A devotional booklet that I just read by Gary Inrig on "What is True Forgiveness" spoke volumes to me this morning. I thought I would share just a few little nuggets that would behoove all of us to take to heart and apply when necessary.

"To forgive is to wipe the slate clean, graciously to cancel a debt. The word for forgive that Jesus uses has various meanings. It means 'to set free, release' and in certain contexts 'to wipe away, release.' A forgiven person has been set free from his past behavior and had his record wiped clean."

"What does forgiveness look like? Is it something we do automatically? Do we do it immediately? Is it a single act or a process? Do we wait until we feel ready to forgive? Do we require the other person to repent, or is forgiveness personal and internal, something we do for ourselves? If we forgive, does that mean we must immediaitely return to a persistently abusive relationship?"

I'm going to recap here most of the main points of the devotional. The main text of scripture that was used was Luke 17:1-10, mainly focusing on verses 3 and 4. "If a brother sins, rebuke him, and if he repents, forgive him. If he sins against you seven times in a day and seven times comes back to you and says 'I repent', forgive him."

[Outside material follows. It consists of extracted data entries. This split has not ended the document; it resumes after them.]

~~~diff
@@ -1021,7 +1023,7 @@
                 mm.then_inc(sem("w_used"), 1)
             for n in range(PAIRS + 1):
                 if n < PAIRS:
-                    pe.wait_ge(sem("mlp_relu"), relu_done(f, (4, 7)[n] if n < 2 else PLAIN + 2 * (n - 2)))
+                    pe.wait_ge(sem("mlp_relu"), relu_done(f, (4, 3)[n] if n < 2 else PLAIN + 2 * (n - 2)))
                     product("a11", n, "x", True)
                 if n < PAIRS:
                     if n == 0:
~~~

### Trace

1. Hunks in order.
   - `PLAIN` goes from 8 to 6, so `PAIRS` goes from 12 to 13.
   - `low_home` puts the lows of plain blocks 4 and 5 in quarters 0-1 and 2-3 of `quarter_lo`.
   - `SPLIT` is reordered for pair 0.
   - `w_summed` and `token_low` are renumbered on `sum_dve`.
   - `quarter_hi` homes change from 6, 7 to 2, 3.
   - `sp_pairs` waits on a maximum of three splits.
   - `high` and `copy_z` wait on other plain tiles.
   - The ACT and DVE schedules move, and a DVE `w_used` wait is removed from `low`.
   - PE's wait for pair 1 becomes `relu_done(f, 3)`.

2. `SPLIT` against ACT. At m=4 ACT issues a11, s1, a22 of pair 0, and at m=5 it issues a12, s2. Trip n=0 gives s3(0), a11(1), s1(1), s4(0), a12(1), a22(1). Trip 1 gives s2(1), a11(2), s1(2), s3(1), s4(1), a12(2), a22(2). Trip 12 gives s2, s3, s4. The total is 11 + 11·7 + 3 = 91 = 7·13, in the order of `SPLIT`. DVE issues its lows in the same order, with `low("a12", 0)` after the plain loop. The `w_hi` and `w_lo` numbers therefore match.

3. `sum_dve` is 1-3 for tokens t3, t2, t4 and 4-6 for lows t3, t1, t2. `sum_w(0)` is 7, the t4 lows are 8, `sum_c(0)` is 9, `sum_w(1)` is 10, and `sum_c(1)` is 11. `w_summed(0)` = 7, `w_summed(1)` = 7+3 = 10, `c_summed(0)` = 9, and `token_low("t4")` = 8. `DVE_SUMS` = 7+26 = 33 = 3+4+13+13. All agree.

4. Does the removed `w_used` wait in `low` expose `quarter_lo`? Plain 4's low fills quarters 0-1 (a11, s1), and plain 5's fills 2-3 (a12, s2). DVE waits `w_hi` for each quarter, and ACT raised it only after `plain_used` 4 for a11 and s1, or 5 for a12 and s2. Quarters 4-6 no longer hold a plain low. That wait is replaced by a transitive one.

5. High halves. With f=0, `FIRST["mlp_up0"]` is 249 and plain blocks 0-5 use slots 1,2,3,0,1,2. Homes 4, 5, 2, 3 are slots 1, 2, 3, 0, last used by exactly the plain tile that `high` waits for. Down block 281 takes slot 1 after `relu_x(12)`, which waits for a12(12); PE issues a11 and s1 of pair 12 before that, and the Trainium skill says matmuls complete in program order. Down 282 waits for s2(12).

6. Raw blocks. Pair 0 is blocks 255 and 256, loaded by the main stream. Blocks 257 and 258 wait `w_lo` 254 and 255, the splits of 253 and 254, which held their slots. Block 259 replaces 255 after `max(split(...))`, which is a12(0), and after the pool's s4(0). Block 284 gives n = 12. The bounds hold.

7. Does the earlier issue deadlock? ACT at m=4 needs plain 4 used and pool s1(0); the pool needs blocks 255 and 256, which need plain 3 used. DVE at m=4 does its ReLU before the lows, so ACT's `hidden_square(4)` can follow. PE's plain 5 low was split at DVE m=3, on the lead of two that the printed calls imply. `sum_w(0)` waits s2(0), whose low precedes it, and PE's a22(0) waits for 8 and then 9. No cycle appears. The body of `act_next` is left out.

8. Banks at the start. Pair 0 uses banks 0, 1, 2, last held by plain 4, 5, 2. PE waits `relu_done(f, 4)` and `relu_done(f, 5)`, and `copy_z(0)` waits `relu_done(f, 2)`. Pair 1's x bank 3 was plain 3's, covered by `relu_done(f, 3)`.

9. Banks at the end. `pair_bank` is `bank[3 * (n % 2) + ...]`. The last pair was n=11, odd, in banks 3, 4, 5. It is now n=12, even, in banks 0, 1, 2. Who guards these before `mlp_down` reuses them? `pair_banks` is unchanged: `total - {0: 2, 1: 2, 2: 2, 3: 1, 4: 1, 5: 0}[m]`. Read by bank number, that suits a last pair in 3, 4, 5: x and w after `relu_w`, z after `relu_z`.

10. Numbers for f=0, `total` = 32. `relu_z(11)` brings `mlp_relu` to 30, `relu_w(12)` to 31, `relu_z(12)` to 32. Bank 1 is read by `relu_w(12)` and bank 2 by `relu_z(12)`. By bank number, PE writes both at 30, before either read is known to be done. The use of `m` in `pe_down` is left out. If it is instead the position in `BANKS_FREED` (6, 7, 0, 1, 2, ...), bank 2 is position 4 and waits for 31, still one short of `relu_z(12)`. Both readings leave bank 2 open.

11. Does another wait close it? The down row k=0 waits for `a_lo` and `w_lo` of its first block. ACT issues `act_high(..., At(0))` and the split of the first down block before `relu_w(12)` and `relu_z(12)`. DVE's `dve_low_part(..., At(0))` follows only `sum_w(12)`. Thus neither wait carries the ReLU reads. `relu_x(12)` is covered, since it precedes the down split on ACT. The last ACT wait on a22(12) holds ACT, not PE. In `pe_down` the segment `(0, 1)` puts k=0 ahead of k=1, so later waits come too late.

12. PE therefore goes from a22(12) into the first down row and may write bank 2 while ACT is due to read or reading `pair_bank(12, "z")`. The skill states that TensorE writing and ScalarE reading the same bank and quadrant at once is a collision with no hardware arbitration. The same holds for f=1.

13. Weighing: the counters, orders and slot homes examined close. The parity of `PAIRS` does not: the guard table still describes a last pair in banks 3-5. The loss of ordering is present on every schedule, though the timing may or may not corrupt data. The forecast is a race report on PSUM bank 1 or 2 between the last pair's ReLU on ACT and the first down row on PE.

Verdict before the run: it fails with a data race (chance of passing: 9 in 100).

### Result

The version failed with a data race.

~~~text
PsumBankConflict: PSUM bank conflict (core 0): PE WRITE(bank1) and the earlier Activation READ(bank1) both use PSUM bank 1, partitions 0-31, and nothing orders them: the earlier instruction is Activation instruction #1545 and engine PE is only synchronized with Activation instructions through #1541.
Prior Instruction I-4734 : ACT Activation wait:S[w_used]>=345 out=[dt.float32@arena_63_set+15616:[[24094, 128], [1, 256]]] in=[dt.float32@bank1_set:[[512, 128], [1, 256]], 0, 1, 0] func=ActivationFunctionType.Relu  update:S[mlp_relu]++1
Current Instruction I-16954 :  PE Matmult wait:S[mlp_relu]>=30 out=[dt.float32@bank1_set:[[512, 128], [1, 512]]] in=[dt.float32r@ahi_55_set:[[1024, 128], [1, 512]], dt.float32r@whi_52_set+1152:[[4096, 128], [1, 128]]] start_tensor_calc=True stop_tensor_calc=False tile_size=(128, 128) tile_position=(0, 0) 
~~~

First of all, the term "brother" indicates a fellow Christian. Equally important is that Jesus was talking about sin. This must not be passed over quickly. Many things may irritate, annoy, and upset us about someone else. Those things may require enduring; they do not involve forgiving. But we need to confront sin and rebuke the sin. If the brother repents, then we need to truly forgive.

We need to resist the temptation to keep those who have sinned against us in an emotional penalty box, making them serve endless hard times for their offenses.

Forgiveness never minimizes the reality of sin. Forgiveness doesn't involve excusing an act. If it can be excused, it needs to be understood, not forgiven. Forgiveness is about the inexcusable. Nor does forgiveness involve ignoring or denying sin, turning a blind eye to the misdeeds of another, or pretending it didn't happen. C.S. Lewis says: "Real forgiveness means steadily looking at the sin, the sin that is left over without any excuse, after all allowances have been made, and seeing it in all its horror, dirt, meanness, and malice." Repentence then involves more than a feeling of wrongdoing or regret, and produces more than an apology. Repentence produces a change of mind that produces a change in direction.

Jesus was not talking about "forgetting" sin as the old cliche goes "forgive and forget." God does not forget our sins. He would be less than God if his memory was capable of lapsing. Instead, he "remembers them no more." That means God does not remember those sins against us, that He does not treat us on the basis of our sins. We do not need to forget what we have done as much as we need to face what we have done. True forgiveness flows toward repentance. The ideal is clear: I am sinned against; I confront the offender; he sincerely declares his repentance; I declare my forgiveness. Forgiveness doesn't mean forgetting to remember, but remembering to forget. Forgiveness is not a case of holy amnesia that wipes out the past. Instead, it is the experience of healing that drains out the poison from the wound."

Remember that forgiveness cancels all debts, but it does not eliminate all consequences. If we have sinned against another, there may be long-lasting consequences that occur. However, to rehearse and review the sin over and over to the person who wronged us is not true forgiveness. When we say "I forgive you", the choice is made to deal with the issue completely. It is as if the wrong has been buried and is dead forever. Just as God buries our sins into the deepest sea and remembers them no more, we need to forgive in the same manner. However, we are human. The offense done to us may crop up in our memory. That is what Christ meant when He said, we need to forgive seven times seven. Each time the offense comes to mind, we need to forgive and go on. Clara Barton, the nursing hero of the Civil War, had a friend mention a particularly cruel act done to her and asked her, "don't you remember?" Barton's answer: "I distinctly rmember forgetting that."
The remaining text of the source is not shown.